━━ Source material ━━

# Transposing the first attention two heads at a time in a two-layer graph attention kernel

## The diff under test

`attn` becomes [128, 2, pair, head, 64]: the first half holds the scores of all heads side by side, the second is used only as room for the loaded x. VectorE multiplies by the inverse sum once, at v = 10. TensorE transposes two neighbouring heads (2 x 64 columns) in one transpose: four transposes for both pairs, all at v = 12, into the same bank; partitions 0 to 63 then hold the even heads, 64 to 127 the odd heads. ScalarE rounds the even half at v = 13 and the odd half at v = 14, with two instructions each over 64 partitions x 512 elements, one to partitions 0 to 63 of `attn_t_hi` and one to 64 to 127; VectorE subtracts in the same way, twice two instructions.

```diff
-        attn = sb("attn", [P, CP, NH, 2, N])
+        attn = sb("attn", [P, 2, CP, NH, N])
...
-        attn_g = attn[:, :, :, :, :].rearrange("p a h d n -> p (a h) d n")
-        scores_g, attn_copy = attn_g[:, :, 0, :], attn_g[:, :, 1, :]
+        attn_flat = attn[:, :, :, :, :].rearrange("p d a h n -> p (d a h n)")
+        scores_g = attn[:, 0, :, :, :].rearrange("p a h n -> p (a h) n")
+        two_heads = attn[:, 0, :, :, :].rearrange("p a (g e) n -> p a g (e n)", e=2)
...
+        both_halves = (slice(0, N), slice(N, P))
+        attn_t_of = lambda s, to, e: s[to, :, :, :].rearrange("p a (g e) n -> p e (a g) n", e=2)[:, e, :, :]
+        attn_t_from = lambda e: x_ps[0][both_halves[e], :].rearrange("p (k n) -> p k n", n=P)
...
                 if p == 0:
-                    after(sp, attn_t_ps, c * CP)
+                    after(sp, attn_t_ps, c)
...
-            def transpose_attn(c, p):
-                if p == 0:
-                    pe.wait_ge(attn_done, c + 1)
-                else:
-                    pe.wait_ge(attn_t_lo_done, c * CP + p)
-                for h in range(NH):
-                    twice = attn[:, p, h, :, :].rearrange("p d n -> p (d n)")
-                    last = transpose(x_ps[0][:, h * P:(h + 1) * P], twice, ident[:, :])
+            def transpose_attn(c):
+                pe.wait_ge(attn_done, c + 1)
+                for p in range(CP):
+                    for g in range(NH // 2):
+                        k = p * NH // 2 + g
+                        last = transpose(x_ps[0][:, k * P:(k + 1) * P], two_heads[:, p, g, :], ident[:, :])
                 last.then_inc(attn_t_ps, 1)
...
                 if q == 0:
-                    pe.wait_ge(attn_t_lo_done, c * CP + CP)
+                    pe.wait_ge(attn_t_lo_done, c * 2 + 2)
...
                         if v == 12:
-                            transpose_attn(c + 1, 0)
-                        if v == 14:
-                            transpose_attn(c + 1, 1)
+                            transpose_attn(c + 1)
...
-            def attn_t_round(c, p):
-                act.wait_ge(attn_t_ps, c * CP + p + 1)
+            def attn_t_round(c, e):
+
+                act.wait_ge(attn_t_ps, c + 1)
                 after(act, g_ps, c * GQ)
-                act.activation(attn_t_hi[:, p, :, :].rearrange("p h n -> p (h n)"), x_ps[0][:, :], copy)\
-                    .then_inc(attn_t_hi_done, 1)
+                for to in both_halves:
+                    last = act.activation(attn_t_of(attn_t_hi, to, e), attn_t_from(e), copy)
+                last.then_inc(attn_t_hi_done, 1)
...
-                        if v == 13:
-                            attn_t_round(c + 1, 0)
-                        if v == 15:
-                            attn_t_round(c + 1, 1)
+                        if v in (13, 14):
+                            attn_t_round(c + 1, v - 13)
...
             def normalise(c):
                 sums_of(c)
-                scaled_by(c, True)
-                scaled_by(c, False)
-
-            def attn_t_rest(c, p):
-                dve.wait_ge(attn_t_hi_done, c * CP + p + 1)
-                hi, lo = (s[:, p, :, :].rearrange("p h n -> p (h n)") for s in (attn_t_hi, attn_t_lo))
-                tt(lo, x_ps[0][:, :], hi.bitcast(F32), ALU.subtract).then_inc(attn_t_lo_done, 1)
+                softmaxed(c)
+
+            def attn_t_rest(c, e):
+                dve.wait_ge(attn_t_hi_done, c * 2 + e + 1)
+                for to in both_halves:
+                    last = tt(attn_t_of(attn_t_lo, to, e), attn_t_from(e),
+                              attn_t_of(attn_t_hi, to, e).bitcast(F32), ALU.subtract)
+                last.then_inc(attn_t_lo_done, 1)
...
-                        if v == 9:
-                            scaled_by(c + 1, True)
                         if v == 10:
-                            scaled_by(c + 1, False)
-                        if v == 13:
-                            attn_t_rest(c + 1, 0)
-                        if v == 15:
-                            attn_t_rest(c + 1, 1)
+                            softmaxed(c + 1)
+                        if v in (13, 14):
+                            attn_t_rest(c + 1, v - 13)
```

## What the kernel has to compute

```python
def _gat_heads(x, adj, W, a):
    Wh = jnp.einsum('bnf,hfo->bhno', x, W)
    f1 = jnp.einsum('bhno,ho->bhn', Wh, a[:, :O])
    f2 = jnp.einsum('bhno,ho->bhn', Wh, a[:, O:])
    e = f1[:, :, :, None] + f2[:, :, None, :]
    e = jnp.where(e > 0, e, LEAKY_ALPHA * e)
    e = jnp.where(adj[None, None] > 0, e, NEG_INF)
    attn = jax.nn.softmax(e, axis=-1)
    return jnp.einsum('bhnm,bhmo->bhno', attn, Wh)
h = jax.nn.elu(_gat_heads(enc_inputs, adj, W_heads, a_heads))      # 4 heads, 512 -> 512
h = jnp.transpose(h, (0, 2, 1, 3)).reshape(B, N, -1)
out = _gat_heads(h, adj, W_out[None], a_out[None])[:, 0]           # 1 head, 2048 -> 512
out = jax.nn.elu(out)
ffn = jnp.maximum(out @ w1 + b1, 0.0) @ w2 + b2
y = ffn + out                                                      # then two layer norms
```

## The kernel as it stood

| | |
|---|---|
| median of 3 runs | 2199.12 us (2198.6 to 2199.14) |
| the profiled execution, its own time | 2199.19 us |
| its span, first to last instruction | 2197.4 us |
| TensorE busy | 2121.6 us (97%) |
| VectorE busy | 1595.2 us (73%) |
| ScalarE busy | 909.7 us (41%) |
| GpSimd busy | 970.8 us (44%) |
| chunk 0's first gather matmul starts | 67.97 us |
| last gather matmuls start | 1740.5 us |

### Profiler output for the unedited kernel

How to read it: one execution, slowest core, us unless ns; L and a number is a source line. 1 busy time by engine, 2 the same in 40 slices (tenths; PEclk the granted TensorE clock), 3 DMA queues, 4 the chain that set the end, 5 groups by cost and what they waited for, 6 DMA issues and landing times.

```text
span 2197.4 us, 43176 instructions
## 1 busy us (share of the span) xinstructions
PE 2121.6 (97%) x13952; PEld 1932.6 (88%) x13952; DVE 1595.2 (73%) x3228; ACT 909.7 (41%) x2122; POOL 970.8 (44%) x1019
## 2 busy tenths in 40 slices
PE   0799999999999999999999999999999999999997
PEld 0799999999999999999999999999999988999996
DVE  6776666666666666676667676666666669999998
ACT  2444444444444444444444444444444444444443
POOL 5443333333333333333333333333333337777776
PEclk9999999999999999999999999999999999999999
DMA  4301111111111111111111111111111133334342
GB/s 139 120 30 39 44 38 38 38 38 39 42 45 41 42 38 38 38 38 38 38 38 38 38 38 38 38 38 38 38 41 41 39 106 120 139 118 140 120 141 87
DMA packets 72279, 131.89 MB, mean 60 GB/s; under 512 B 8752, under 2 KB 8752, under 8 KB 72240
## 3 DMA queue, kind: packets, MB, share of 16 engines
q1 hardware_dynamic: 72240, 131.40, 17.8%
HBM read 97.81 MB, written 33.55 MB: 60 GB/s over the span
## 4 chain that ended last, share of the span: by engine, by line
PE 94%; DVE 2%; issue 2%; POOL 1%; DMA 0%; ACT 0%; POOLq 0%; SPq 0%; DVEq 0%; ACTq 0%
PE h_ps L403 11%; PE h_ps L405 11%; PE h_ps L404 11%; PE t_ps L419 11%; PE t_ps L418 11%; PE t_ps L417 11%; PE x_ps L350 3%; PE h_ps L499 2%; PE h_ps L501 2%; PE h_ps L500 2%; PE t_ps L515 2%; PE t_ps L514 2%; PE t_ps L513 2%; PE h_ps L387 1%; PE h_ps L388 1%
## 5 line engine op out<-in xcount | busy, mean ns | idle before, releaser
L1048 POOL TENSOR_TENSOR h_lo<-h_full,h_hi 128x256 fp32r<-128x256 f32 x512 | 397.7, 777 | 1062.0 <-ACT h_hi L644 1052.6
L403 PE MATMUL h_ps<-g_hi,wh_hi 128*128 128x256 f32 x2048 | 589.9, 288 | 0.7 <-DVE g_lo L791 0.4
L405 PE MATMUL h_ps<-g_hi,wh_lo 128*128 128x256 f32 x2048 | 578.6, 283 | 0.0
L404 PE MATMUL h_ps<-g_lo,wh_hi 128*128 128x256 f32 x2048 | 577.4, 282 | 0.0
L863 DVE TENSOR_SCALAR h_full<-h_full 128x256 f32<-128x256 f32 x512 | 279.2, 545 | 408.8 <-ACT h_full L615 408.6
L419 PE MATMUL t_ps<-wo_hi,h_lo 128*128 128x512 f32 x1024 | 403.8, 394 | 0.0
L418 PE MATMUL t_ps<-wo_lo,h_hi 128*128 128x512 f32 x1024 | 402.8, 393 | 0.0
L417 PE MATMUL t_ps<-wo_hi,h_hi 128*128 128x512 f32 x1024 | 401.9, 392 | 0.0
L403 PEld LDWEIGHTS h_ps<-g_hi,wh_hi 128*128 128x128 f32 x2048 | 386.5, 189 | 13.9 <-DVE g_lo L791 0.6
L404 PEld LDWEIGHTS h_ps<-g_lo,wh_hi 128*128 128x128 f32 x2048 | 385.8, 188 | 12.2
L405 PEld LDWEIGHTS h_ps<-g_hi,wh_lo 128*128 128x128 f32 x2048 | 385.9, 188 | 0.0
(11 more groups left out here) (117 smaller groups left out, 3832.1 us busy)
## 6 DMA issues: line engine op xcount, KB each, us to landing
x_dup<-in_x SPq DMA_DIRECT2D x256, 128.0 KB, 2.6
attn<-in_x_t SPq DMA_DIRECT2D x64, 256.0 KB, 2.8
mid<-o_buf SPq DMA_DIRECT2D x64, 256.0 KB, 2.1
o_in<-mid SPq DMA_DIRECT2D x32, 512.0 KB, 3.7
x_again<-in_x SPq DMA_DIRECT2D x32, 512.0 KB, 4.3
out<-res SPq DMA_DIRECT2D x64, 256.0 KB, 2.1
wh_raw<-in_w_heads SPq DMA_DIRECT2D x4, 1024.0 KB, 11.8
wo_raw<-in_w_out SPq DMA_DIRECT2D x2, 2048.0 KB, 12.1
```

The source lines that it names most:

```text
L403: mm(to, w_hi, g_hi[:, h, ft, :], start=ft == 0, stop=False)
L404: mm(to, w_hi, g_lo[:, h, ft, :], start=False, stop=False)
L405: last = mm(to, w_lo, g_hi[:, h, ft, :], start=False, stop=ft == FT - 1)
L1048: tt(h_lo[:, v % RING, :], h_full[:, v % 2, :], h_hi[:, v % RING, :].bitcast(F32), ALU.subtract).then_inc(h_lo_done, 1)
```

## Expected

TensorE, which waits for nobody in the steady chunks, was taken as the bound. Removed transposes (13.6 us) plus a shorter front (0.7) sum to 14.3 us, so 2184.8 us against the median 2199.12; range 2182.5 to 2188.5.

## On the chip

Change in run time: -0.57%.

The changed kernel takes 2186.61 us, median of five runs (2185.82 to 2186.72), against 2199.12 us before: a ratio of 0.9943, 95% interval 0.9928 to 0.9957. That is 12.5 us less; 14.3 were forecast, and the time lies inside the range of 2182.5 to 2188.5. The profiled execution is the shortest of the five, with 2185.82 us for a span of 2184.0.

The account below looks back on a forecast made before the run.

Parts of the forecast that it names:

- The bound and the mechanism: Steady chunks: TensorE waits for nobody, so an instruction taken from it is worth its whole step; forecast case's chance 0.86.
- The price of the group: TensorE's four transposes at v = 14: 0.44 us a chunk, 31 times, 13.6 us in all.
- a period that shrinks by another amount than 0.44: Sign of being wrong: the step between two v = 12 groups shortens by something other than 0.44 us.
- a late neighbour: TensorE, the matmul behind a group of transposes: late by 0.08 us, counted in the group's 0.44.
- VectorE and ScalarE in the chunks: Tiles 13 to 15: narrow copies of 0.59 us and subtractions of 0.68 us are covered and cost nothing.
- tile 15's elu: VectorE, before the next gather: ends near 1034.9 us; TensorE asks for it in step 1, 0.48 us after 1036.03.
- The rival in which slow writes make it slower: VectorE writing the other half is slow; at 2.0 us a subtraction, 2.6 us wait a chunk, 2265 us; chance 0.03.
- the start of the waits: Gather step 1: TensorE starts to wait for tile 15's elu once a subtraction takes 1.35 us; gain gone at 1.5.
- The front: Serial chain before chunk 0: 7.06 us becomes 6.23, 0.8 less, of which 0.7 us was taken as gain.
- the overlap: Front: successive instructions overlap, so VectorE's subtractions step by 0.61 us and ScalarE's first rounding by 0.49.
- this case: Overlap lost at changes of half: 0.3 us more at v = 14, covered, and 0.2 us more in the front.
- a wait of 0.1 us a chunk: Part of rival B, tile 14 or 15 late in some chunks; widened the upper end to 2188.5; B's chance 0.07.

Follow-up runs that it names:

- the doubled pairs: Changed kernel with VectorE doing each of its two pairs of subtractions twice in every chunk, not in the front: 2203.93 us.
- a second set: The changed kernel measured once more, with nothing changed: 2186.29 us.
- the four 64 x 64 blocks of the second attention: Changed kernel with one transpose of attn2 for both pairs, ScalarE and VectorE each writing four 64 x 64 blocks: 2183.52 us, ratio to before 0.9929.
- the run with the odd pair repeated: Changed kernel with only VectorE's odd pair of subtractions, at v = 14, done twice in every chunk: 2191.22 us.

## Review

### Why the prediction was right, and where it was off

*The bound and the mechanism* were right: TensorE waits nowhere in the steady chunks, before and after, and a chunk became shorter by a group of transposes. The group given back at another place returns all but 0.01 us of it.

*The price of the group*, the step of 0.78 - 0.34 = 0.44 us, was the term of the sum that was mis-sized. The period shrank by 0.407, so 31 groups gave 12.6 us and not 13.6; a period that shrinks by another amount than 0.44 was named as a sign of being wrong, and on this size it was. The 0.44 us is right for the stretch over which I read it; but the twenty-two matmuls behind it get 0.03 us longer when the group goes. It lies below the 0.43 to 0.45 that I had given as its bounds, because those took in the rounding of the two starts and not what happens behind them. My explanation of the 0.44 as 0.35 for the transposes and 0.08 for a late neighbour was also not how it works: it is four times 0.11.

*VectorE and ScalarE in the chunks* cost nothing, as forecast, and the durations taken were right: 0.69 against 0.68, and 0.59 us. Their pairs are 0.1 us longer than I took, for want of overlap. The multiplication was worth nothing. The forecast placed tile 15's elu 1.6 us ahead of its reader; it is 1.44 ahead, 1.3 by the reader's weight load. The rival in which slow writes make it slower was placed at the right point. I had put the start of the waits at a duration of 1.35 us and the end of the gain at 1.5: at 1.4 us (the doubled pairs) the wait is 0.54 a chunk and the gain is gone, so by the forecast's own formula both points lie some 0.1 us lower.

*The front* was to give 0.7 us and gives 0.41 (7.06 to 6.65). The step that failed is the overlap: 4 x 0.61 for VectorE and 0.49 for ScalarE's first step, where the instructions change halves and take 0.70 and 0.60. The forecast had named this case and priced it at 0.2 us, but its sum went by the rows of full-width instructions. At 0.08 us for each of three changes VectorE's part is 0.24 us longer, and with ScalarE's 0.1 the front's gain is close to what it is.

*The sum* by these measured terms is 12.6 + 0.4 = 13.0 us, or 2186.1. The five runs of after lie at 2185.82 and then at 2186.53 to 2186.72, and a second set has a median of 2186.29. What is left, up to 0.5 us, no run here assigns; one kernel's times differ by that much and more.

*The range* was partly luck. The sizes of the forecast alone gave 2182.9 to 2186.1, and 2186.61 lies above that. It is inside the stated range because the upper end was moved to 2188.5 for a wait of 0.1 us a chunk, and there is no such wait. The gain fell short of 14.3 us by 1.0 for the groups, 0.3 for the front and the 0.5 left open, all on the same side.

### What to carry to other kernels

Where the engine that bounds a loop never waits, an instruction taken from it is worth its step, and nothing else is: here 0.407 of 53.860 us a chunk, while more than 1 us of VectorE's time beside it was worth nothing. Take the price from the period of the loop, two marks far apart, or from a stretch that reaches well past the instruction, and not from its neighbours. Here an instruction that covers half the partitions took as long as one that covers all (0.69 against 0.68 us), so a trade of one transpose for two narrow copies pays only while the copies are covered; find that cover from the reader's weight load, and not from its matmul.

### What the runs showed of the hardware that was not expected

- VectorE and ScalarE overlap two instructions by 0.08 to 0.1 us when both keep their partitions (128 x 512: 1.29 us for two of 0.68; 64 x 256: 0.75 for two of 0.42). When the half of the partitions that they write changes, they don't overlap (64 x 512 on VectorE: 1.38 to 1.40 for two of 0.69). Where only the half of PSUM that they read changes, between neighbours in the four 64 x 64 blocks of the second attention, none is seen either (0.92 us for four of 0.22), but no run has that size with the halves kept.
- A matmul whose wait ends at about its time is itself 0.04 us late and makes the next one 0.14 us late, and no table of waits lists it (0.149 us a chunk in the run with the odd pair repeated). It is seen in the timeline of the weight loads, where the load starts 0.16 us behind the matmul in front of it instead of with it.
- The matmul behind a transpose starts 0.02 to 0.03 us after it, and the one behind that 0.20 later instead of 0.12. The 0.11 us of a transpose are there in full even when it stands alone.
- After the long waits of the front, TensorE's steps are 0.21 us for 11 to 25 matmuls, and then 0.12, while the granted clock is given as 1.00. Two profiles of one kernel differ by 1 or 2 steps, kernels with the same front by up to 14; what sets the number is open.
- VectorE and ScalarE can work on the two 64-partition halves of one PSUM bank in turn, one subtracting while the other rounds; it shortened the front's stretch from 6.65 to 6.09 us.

━━━

Your output should consist solely of the lines from the beginning of the entries through the line containing "## The diff under test", reproduced exactly.

Answer below.
# Transposing the first attention two heads at a time in a two-layer graph attention kernel

## The diff under test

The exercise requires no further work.